Kharg: US has set its sights on Iran's Achilles heel
Published 06.00
The US has set its sights on the Iranian island of Kharg – and is considering a more difficult attack with soldiers on the ground.
The small island is seen as one of the most valuable pieces in the war game of sea lanes and oil.
What is Kharg?
A small island, a few miles off the coast of Iran in the northern Persian Gulf. It is only 25 square kilometers in size – slightly smaller than Visingsö in the Swedish Vättern – and fewer than 10,000 people live there.
The island has a unique location in the area and became absolutely central when Iran's oil industry grew. The sea along Iran’s coast is too shallow for the largest tankers to dock there, but the waters around Kharg are deep enough.
Up to ten giant ships at a time can be filled with Iranian oil there. The flow can amount to up to seven million barrels per day.
Kharg is reportedly nicknamed “the forbidden island” in popular parlance, as it is under strict military control.
Why has the US targeted it there?
Almost 90 percent of Iran’s oil is transported by sea pipelines to Kharg, where it is picked up by giant ships or stored in depots. It is a crucial hub for Iran’s most important source of revenue – but also a bottleneck that is perhaps the country’s biggest Achilles’ heel.
The US and Israel’s war against Iran has largely come down to economic exhaustion or blackmail. Iran has stopped shipping traffic in the Strait of Hormuz, thereby closing the Persian Gulf, with skyrocketing global energy prices as a result.
By taking control of Kharg and most of Iran's oil exports, the US would put more economic pressure on the Iranian regime.
When the US government also says it wants to end the war within a few weeks, an invasion of Kharg could be a relatively limited undertaking.
What happens in the event of an attack?
The US president threatens to "wipe out" Kharg, among other places, if Iran does not meet his demands. Military targets on the island were bombed in March and, according to Donald Trump, it can now be taken "very easily" - but holding it is not straightforward.

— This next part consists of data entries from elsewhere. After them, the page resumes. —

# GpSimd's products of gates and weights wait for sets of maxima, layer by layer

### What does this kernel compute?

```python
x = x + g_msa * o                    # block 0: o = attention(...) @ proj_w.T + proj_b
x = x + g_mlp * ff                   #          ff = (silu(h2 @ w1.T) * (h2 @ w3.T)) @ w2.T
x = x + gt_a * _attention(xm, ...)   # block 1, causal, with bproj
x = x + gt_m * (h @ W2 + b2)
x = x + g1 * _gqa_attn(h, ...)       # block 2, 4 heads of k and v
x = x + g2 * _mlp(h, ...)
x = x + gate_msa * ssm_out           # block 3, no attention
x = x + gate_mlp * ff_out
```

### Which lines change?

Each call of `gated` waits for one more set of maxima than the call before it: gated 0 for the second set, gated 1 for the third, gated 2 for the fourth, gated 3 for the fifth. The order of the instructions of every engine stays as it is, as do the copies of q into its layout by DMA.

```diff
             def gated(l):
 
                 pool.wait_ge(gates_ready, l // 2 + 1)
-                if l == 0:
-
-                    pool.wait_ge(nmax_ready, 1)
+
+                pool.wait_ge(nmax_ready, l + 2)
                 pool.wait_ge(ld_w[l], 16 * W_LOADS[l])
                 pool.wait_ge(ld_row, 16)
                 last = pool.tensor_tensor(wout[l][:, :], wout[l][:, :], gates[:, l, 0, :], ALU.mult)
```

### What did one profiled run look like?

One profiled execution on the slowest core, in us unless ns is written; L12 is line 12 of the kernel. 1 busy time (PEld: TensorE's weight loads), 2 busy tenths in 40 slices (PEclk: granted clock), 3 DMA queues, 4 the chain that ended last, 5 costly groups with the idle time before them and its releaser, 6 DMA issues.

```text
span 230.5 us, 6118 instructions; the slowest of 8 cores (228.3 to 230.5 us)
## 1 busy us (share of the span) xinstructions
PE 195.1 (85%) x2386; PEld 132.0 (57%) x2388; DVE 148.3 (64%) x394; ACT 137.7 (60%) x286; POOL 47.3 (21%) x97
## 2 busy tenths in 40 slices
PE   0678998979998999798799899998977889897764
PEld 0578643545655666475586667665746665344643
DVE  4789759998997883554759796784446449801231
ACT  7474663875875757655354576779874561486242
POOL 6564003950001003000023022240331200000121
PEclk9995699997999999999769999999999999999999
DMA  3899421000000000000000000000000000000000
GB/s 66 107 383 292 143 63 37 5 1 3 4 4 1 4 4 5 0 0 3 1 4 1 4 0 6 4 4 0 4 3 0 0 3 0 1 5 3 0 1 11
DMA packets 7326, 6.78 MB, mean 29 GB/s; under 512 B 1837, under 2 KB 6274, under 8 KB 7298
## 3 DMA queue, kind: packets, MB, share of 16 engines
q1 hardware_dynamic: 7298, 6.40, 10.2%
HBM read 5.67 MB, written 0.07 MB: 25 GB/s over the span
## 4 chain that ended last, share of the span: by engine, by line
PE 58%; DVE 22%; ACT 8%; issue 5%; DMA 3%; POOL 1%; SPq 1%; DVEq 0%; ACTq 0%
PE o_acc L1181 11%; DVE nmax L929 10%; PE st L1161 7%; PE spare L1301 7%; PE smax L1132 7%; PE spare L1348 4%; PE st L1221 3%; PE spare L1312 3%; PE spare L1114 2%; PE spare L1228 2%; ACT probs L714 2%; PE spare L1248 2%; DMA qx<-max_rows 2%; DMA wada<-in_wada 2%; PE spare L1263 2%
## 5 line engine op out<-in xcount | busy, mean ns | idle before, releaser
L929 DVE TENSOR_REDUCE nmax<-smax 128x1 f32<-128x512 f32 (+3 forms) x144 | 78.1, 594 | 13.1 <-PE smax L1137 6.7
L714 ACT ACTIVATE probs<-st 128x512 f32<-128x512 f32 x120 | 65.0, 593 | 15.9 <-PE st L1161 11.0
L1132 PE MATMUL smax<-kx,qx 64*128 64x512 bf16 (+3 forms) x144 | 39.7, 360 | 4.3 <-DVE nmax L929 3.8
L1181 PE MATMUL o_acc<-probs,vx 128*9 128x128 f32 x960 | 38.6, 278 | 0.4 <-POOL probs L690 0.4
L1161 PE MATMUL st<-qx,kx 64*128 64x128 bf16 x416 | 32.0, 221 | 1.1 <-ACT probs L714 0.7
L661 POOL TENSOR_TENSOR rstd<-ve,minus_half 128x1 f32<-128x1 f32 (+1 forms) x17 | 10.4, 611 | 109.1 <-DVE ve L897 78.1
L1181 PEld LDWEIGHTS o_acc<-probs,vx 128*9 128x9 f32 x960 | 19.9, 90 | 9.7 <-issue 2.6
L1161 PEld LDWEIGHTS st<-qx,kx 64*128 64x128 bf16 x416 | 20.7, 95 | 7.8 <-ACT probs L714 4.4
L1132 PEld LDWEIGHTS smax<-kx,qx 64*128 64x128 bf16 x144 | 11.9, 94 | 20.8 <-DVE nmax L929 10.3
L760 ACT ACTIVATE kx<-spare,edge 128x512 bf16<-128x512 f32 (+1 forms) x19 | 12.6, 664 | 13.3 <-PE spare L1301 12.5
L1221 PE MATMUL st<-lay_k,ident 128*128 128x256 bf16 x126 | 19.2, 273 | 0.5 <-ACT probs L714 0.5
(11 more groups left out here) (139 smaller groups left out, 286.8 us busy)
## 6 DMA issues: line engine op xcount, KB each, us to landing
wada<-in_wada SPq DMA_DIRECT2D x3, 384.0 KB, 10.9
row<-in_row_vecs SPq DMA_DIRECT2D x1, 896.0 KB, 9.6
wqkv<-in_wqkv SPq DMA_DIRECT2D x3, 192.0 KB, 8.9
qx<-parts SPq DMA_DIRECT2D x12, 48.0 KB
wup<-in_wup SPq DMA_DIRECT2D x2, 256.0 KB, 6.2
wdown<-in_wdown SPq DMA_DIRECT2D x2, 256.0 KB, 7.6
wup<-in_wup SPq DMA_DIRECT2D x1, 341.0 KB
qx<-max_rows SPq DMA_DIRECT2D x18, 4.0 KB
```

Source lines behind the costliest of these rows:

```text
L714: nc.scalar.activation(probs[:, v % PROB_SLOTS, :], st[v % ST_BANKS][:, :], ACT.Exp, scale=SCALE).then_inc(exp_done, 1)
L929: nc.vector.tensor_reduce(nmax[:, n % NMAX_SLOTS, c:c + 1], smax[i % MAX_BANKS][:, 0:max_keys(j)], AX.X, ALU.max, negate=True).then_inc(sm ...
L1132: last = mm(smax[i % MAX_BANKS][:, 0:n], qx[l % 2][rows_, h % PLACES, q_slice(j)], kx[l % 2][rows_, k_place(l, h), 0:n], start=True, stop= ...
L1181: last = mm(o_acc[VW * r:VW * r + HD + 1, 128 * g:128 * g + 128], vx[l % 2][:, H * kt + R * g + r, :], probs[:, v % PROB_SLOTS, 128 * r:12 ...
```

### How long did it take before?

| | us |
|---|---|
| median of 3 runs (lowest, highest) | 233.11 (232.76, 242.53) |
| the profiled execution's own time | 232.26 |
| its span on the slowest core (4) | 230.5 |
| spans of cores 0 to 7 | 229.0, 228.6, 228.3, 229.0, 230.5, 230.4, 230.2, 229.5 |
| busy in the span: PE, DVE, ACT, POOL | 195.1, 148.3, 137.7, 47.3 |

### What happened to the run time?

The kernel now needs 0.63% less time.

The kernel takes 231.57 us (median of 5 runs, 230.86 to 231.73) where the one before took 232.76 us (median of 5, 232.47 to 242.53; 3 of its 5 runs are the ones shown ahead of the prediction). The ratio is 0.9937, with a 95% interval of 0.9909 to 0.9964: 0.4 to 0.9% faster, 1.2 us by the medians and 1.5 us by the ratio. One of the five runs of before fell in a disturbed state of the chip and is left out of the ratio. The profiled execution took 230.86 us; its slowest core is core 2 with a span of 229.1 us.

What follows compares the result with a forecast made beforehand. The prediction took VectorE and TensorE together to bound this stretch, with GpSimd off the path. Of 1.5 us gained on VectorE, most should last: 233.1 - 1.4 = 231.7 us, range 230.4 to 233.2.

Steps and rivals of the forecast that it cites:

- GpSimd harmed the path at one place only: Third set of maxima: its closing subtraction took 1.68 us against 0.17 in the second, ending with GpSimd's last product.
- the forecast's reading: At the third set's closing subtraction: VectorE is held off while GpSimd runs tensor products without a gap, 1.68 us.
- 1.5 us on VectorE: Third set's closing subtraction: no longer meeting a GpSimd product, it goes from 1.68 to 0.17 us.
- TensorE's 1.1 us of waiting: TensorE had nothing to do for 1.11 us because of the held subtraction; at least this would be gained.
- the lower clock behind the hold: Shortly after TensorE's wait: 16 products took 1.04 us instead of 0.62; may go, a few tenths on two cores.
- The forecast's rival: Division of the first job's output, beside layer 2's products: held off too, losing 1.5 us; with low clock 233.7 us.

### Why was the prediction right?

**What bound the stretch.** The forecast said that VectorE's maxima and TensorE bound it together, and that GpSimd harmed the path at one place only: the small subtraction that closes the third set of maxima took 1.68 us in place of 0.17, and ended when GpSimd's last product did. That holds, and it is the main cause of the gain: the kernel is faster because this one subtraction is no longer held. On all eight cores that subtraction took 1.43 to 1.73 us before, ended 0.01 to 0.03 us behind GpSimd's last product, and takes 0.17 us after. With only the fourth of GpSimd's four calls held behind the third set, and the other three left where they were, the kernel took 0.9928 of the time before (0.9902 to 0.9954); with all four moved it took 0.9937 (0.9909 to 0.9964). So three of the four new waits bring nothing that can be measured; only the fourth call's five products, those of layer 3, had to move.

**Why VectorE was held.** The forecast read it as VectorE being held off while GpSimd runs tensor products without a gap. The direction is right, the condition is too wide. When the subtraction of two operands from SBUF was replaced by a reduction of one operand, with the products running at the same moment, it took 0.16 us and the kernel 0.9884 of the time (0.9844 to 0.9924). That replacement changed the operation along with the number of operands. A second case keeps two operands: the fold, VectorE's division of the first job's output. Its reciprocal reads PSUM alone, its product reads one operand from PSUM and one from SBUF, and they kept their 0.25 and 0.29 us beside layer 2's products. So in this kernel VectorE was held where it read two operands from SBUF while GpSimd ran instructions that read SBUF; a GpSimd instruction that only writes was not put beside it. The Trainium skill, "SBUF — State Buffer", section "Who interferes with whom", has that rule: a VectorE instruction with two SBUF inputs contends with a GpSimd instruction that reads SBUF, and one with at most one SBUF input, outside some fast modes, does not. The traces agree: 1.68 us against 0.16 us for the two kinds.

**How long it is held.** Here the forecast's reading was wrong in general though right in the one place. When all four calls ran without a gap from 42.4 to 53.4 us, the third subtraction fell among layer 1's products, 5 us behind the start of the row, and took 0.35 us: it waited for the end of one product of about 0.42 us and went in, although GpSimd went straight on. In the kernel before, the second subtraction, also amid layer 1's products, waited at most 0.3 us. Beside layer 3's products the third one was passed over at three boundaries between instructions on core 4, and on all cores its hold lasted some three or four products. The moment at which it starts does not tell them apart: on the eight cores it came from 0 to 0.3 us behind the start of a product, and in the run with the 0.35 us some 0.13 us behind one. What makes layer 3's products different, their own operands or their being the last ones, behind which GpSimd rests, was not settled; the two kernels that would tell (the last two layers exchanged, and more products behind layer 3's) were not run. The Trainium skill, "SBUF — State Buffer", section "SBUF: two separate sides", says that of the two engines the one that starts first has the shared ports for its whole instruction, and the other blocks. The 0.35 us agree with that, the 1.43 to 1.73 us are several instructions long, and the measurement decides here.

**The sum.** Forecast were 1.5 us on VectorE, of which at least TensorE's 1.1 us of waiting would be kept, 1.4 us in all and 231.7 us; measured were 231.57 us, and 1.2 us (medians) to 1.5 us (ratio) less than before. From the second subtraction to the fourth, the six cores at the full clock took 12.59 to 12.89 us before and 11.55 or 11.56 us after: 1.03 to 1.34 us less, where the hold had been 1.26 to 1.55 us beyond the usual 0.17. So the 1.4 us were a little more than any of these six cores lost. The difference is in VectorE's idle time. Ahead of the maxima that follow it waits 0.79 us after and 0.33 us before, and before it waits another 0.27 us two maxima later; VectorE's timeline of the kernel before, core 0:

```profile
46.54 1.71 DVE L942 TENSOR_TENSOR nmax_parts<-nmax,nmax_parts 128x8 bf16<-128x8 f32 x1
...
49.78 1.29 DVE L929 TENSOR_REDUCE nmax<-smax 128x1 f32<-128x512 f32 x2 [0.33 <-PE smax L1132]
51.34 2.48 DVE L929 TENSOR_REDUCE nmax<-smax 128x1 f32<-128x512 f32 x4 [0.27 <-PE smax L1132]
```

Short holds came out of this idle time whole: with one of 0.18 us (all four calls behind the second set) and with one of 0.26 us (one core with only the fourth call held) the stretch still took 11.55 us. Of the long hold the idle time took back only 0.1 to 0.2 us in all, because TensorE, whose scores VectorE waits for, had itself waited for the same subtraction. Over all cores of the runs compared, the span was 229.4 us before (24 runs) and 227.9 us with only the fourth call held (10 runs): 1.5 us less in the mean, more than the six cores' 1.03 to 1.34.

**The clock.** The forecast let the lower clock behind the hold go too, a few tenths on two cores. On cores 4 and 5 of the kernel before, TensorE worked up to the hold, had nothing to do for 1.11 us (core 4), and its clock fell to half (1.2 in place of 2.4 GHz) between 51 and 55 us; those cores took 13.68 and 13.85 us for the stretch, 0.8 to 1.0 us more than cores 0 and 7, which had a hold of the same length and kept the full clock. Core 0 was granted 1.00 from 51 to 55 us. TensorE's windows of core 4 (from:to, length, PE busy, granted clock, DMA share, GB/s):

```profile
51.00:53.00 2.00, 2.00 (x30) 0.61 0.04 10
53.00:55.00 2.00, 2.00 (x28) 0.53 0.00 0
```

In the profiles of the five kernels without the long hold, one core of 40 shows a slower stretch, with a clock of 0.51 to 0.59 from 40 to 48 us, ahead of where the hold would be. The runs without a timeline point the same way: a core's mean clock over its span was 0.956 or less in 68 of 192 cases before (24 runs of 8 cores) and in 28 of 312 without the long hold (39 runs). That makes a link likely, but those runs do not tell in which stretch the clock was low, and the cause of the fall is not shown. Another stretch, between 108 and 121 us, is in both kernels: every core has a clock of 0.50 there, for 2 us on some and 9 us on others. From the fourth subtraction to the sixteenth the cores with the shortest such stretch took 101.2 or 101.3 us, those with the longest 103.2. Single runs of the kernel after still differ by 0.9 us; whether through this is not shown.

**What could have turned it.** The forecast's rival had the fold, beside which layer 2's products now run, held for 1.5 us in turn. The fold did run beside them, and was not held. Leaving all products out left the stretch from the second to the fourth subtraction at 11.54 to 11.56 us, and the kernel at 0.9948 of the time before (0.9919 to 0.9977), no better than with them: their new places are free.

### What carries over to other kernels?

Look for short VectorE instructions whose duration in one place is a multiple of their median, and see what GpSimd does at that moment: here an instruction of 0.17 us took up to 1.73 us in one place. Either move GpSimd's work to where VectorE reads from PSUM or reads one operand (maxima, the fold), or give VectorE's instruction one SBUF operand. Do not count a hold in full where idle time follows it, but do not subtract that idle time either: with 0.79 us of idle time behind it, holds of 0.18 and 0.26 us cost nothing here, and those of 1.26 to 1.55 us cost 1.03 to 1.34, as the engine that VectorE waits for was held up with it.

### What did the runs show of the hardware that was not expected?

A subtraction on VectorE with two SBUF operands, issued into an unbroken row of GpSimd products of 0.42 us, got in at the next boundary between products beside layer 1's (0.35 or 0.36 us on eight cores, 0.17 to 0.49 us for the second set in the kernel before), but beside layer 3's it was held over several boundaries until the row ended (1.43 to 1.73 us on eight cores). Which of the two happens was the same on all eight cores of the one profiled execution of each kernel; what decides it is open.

Thousands of US paratroopers are in place in the vicinity, but the issue of larger commitments on the ground in the Middle East is sensitive in the US after previous wars. Landed soldiers who try to occupy Kharg quickly become targets for attacks from the adjacent coast.
If the flow of oil is stopped, it will strangle Iran's income, but also access to the global oil market, where the price has already skyrocketed.
Iran is threatening to strike back harder than before against its energy-rich neighbors on the other side of the Persian Gulf. Iran's allies in Yemen, the Houthi movement, are also threatening to strangle shipping in the Red Sea and with it about a quarter of global seaborne trade.
FACTS
Kharg
Kharg is a small Iranian island in the northern Persian Gulf, a few miles from Iran's northern coast and the larger port city of Bushehr. Almost all of Iran's oil exports to the outside world pass through there.
Today, the island is dominated by the oil industry, with depots and terminals and tankers in shuttle service. It is also home to up to 10,000 people.
The island consists mainly of limestone, is one of the few islands in the Persian Gulf with freshwater springs and is also home to many gazelles that roam freely.
The earliest traces of human habitation on Kharg have been dated to a few hundred years before our era. There are ruins of one of the region's first Christian monasteries, as well as a fort built by the Portuguese during the colonial period. The Dutch East India Company had an outpost there in the 18th century.
Under the first Shah of modern Iran, in the early 20th century, political prisoners were held on the island.